How many lines in the records below contain the word "twice"? Answer with the number and nothing else.

• **Items from a dataset**
BEGIN
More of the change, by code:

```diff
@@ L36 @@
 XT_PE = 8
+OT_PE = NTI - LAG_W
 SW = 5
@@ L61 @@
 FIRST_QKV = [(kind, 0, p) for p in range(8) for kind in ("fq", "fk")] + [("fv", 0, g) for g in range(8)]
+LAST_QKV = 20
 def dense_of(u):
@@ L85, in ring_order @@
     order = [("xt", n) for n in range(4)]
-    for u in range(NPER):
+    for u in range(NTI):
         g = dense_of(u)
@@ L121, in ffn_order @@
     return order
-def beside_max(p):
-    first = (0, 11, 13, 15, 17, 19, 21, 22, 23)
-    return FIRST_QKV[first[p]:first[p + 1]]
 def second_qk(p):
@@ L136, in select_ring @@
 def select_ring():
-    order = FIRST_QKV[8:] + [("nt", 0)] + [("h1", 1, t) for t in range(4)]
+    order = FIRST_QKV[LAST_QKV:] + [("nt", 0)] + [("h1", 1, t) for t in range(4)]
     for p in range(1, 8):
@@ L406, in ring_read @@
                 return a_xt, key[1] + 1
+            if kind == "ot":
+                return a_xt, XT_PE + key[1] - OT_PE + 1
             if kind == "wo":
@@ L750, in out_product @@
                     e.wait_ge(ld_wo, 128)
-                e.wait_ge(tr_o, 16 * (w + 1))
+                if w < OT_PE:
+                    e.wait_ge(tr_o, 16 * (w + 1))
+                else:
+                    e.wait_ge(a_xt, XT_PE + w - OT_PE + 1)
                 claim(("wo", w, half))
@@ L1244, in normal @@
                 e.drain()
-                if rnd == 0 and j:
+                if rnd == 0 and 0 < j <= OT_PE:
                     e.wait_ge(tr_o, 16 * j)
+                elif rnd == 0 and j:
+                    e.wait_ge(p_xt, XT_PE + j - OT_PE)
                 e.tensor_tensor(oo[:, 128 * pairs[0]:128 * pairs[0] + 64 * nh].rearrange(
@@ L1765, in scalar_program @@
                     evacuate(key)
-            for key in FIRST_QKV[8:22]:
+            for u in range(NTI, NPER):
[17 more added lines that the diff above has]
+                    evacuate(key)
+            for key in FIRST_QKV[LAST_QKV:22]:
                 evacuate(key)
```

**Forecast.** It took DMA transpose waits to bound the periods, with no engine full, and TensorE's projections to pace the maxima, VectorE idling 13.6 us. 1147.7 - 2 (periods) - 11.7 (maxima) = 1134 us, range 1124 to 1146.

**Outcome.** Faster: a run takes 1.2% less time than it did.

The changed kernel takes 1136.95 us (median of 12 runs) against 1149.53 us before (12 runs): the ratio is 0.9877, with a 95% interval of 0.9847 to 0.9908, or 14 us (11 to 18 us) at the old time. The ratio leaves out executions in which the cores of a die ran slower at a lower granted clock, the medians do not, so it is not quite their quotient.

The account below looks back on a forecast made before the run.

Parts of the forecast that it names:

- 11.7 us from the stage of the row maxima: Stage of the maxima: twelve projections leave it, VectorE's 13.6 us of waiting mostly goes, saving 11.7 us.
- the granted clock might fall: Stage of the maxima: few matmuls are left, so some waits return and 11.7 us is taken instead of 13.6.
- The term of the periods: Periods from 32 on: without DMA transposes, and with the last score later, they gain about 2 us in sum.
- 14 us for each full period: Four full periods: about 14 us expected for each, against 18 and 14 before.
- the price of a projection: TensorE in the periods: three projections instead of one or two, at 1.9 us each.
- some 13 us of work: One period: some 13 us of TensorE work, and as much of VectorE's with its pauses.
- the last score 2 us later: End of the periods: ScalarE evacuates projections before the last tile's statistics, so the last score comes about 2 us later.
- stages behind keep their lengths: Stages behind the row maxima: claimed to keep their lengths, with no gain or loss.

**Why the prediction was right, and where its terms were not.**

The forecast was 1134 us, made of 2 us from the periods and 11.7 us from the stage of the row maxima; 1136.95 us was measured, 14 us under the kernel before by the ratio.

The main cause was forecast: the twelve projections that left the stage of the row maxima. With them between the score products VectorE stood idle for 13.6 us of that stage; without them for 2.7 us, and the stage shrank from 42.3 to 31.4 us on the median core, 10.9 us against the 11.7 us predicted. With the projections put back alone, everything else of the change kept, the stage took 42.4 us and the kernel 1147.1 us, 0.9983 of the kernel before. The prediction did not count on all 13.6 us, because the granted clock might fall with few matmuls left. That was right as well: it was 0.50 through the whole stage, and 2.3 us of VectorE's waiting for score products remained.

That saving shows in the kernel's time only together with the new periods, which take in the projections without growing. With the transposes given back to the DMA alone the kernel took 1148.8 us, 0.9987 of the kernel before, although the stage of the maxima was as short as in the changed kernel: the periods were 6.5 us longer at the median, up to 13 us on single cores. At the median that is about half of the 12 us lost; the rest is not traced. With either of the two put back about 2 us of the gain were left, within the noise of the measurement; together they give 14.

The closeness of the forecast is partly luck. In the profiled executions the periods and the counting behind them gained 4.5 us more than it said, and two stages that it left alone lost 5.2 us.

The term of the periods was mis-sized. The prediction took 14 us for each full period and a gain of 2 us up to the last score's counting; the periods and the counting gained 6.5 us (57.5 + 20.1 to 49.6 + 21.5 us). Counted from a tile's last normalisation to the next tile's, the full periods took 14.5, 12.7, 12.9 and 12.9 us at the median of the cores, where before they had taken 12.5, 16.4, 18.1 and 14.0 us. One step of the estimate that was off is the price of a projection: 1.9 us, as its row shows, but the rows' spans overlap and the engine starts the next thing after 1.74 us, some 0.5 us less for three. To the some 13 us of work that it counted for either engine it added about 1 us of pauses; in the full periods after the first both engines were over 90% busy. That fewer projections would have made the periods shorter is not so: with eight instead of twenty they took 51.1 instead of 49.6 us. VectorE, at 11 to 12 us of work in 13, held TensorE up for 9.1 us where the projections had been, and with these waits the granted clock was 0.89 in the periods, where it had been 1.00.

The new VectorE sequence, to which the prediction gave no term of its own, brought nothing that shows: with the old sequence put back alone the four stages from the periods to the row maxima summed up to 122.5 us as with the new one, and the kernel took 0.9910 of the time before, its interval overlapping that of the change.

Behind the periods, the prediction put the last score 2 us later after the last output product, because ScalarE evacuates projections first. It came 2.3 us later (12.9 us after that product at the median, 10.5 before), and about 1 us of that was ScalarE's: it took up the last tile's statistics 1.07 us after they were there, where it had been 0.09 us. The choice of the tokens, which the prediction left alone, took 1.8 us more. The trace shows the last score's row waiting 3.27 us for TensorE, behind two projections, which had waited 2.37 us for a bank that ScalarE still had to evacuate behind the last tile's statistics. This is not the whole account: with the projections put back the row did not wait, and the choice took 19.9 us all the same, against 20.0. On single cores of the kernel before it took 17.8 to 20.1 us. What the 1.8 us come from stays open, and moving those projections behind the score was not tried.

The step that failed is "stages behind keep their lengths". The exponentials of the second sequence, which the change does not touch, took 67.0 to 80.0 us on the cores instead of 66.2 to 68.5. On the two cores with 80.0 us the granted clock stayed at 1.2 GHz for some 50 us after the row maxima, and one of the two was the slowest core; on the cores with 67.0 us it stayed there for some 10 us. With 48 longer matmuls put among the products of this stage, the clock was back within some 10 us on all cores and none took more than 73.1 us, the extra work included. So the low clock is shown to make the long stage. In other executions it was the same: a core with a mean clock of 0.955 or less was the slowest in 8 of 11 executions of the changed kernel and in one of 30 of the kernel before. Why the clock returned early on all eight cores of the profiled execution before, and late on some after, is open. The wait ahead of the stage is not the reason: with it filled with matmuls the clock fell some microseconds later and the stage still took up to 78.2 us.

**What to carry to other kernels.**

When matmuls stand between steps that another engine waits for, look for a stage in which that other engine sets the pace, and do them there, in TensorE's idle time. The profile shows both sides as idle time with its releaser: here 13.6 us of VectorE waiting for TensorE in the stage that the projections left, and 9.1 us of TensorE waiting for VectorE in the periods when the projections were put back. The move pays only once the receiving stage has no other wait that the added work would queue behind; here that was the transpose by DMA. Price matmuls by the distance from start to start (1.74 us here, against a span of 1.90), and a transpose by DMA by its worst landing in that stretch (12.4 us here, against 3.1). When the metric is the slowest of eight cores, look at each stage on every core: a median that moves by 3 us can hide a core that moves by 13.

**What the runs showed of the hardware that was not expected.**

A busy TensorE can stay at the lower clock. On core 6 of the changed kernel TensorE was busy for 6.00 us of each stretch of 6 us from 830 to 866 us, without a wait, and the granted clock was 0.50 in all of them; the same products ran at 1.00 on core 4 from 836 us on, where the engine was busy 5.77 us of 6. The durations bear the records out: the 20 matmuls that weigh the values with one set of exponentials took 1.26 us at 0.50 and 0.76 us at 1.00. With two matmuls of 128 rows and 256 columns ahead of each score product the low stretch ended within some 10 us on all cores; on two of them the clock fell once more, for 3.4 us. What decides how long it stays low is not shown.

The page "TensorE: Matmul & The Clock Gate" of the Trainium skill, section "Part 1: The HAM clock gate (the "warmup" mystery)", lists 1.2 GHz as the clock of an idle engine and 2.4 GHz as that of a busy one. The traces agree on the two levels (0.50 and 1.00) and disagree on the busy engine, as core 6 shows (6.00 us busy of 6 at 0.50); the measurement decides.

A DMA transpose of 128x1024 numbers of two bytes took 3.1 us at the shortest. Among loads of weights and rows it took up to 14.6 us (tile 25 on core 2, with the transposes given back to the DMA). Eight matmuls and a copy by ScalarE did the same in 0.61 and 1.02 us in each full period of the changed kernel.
END
BEGIN
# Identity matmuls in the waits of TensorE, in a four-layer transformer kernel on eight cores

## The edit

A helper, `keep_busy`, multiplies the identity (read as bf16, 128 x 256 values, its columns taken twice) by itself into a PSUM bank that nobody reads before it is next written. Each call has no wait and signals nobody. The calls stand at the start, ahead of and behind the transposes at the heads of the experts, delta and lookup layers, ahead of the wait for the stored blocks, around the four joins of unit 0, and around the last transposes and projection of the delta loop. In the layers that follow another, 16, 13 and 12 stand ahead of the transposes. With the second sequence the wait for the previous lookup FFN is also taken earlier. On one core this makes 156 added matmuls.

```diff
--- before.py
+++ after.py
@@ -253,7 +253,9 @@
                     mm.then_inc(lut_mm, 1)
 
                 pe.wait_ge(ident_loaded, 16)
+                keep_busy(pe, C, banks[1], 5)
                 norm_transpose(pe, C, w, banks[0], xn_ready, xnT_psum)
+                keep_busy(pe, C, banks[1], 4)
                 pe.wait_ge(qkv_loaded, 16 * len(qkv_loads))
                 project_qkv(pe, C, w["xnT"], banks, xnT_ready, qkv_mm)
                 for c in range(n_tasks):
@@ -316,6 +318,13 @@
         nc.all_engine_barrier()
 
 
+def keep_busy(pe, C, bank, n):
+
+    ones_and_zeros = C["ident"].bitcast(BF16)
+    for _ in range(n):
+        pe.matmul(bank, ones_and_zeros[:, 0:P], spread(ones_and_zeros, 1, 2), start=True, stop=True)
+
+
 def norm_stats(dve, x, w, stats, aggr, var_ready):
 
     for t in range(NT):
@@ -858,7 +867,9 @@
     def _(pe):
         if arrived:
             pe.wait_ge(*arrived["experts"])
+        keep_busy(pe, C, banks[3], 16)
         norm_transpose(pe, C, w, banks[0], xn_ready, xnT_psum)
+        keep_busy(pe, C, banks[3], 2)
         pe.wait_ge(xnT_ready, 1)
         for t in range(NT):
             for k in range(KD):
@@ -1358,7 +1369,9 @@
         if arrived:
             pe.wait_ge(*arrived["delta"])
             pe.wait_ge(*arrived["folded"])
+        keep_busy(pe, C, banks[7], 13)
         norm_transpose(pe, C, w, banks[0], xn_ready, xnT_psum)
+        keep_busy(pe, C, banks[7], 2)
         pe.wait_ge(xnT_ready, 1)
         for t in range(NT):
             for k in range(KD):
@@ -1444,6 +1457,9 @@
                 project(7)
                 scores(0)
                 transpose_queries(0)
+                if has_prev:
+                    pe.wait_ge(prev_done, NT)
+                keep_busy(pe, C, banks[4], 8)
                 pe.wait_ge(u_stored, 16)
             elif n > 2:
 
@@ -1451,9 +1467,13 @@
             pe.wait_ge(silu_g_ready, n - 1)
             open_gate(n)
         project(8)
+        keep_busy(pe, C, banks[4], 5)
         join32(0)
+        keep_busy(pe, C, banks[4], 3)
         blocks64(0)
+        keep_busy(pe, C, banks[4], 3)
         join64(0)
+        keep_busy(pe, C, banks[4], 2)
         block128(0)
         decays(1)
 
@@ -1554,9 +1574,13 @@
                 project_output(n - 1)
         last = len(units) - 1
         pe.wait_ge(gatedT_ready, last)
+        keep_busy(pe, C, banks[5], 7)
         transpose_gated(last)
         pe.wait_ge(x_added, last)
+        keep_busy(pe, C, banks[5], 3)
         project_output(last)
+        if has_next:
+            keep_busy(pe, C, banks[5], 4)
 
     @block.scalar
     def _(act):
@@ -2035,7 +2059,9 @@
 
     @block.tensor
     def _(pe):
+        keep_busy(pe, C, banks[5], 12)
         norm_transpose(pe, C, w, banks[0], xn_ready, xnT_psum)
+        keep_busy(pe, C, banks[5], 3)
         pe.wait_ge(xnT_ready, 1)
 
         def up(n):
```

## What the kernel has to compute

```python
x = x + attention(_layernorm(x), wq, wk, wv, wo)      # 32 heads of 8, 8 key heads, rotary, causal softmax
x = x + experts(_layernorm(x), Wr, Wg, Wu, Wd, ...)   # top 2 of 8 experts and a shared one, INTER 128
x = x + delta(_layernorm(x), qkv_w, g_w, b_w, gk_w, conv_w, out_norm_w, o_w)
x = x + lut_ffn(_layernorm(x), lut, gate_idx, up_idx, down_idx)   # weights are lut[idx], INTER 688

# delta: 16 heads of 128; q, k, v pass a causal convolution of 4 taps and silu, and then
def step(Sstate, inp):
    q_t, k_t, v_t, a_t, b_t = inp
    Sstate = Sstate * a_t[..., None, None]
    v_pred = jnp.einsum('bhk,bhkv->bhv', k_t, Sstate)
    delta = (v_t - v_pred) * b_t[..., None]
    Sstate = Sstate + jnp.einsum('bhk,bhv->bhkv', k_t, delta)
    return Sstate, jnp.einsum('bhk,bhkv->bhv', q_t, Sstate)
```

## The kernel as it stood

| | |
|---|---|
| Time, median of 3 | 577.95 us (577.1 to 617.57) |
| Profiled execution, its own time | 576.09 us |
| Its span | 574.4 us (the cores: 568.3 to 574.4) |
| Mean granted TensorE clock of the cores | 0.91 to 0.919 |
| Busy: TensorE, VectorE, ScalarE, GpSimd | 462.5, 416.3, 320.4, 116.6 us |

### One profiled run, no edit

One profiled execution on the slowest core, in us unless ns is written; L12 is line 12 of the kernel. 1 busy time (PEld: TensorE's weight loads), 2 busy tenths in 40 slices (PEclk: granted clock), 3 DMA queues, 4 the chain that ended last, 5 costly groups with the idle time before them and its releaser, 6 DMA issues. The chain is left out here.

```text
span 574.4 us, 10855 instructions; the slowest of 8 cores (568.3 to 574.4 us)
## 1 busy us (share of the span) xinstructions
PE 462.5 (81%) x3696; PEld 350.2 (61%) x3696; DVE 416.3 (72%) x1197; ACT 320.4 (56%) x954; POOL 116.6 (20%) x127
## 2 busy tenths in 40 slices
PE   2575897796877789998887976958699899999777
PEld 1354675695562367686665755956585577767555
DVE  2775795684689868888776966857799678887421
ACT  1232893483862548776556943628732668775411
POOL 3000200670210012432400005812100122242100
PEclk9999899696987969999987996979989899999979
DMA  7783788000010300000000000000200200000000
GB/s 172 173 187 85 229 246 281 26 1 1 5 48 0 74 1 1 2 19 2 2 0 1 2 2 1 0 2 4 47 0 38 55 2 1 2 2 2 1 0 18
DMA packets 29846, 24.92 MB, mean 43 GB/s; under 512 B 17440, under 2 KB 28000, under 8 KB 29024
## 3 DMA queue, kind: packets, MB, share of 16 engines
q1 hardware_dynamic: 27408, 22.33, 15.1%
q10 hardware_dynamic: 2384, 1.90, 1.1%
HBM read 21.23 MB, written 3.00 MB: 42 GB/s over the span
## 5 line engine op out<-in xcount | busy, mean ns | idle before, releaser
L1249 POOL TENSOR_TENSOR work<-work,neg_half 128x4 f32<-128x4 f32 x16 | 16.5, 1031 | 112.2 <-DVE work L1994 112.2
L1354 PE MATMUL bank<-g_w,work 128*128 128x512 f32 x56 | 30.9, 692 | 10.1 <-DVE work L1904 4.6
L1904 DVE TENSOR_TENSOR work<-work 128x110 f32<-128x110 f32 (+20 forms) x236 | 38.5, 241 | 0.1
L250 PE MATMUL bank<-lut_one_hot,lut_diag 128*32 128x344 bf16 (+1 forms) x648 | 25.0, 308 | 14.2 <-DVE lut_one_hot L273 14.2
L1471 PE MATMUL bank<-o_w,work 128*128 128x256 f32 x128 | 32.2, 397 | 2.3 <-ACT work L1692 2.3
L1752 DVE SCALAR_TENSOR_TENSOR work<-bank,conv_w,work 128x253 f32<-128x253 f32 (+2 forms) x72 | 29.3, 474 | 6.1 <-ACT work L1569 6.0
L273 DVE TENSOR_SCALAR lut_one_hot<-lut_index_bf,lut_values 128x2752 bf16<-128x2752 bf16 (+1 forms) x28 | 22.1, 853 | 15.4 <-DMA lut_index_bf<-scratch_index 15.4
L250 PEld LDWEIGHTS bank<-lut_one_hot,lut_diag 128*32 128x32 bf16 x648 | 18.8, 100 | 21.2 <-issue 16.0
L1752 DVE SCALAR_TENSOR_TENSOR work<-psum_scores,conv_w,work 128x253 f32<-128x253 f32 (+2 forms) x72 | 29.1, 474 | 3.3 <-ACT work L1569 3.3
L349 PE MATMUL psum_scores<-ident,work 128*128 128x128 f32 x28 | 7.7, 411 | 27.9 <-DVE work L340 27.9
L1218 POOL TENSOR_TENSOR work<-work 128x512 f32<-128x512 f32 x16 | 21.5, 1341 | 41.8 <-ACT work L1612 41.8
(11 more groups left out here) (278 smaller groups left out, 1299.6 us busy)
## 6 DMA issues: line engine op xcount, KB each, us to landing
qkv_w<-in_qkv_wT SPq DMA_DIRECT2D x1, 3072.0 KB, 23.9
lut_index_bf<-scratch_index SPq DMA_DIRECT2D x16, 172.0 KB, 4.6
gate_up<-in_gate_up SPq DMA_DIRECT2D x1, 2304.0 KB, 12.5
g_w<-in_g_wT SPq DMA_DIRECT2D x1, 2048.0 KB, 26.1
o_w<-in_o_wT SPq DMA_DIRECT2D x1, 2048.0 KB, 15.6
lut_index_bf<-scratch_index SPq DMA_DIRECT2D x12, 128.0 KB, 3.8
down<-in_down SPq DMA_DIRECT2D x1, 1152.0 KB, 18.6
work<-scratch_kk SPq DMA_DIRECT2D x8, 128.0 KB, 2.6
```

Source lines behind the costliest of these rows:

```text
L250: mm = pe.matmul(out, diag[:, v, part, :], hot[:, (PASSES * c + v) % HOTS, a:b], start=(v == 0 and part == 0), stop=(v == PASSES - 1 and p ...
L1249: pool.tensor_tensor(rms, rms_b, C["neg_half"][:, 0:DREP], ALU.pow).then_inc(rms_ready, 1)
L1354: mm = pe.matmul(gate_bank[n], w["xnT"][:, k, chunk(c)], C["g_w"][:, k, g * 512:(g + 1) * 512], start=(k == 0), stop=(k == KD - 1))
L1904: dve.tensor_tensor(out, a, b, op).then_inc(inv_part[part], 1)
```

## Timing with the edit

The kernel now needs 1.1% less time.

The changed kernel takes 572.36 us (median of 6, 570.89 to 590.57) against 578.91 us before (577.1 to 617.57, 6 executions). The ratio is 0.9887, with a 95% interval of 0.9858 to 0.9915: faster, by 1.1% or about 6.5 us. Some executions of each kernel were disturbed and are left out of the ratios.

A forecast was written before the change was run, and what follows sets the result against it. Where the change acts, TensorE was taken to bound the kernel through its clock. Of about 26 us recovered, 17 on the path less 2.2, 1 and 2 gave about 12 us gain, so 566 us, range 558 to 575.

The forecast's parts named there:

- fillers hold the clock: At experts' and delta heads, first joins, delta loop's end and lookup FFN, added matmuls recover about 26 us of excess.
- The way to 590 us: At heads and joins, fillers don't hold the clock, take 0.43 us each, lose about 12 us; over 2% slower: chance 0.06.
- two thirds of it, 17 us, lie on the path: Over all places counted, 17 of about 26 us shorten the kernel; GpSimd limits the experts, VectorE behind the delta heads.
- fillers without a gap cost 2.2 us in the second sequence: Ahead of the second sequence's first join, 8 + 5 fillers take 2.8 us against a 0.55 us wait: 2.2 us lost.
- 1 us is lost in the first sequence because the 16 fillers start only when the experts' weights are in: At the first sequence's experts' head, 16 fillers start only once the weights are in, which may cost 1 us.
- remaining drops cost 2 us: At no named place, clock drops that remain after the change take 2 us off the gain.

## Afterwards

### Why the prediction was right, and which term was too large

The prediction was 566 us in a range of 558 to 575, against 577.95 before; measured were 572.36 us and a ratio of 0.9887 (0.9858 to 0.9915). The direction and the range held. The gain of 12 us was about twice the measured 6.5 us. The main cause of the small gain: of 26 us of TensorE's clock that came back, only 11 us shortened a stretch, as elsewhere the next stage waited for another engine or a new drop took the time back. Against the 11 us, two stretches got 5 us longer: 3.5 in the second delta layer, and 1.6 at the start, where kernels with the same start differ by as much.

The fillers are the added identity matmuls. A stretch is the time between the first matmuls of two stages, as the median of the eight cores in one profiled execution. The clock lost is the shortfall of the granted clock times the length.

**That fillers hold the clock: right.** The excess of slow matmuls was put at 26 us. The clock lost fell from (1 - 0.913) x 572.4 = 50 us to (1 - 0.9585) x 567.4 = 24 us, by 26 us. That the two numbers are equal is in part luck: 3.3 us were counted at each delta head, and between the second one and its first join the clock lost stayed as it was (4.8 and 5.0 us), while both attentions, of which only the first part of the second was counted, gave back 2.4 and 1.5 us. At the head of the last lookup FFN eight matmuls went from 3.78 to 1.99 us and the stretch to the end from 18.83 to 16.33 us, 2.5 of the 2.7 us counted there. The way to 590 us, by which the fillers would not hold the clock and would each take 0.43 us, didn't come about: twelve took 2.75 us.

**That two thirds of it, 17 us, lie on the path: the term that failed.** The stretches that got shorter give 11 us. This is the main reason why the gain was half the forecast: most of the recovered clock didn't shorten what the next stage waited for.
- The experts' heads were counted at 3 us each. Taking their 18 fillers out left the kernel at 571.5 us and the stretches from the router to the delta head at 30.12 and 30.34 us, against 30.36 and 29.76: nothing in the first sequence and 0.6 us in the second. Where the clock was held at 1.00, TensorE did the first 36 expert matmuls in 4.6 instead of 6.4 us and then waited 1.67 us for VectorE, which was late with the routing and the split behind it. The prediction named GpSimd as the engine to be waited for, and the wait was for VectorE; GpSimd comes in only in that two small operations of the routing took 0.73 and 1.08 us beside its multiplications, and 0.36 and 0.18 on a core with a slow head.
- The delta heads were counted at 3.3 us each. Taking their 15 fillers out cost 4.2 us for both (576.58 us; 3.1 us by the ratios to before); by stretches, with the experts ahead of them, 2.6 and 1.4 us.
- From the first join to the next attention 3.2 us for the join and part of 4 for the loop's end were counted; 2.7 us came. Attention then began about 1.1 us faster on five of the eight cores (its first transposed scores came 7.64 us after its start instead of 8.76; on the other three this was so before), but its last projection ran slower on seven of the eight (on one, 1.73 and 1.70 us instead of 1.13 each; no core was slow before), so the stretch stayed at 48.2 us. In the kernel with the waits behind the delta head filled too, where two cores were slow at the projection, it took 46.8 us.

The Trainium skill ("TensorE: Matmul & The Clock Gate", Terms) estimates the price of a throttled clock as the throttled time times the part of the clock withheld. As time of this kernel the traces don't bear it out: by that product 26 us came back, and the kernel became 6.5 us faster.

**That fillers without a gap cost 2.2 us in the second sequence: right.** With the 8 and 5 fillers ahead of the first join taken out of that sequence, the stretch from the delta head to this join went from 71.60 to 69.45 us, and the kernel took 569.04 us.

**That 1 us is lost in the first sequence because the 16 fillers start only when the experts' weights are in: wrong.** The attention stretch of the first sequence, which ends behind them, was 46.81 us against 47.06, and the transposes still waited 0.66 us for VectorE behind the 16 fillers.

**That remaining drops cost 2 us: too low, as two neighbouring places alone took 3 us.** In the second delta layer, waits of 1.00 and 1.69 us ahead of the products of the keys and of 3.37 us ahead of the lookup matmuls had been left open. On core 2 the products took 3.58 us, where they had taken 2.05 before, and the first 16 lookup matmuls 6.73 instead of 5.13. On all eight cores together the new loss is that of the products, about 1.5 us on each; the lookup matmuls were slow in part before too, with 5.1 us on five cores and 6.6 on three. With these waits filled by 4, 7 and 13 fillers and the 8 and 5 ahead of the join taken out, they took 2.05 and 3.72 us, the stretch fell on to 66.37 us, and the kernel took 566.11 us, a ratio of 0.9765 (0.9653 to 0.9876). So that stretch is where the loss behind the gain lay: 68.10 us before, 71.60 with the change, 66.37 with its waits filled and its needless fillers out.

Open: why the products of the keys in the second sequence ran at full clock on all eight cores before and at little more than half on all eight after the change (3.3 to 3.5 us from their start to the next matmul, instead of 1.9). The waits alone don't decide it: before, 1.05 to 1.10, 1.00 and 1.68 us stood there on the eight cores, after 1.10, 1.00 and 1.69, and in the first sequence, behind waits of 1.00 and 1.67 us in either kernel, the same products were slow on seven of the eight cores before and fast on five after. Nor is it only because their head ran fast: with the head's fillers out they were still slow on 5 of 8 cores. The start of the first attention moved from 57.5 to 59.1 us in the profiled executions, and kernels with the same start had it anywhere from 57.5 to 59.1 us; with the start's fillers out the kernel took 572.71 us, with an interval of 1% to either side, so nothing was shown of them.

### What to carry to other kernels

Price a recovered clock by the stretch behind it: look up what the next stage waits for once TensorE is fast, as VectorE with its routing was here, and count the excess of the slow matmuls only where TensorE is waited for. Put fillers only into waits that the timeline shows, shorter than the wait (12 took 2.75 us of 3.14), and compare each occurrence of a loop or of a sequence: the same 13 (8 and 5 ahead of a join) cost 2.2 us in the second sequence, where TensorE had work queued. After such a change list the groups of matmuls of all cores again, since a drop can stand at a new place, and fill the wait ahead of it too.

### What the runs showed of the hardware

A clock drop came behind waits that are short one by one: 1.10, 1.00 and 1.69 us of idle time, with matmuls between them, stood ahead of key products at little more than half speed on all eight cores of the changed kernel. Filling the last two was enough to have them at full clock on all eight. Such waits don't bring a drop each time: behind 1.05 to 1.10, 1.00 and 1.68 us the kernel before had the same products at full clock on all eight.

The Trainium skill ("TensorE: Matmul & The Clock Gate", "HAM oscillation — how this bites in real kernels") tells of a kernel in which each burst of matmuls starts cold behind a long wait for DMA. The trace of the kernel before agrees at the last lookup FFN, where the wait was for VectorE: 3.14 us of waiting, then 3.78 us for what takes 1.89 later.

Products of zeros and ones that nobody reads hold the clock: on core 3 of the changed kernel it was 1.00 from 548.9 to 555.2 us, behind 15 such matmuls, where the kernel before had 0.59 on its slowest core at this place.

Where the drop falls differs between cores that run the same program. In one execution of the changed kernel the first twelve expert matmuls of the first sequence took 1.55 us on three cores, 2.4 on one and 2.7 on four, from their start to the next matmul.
END
• **Result**
2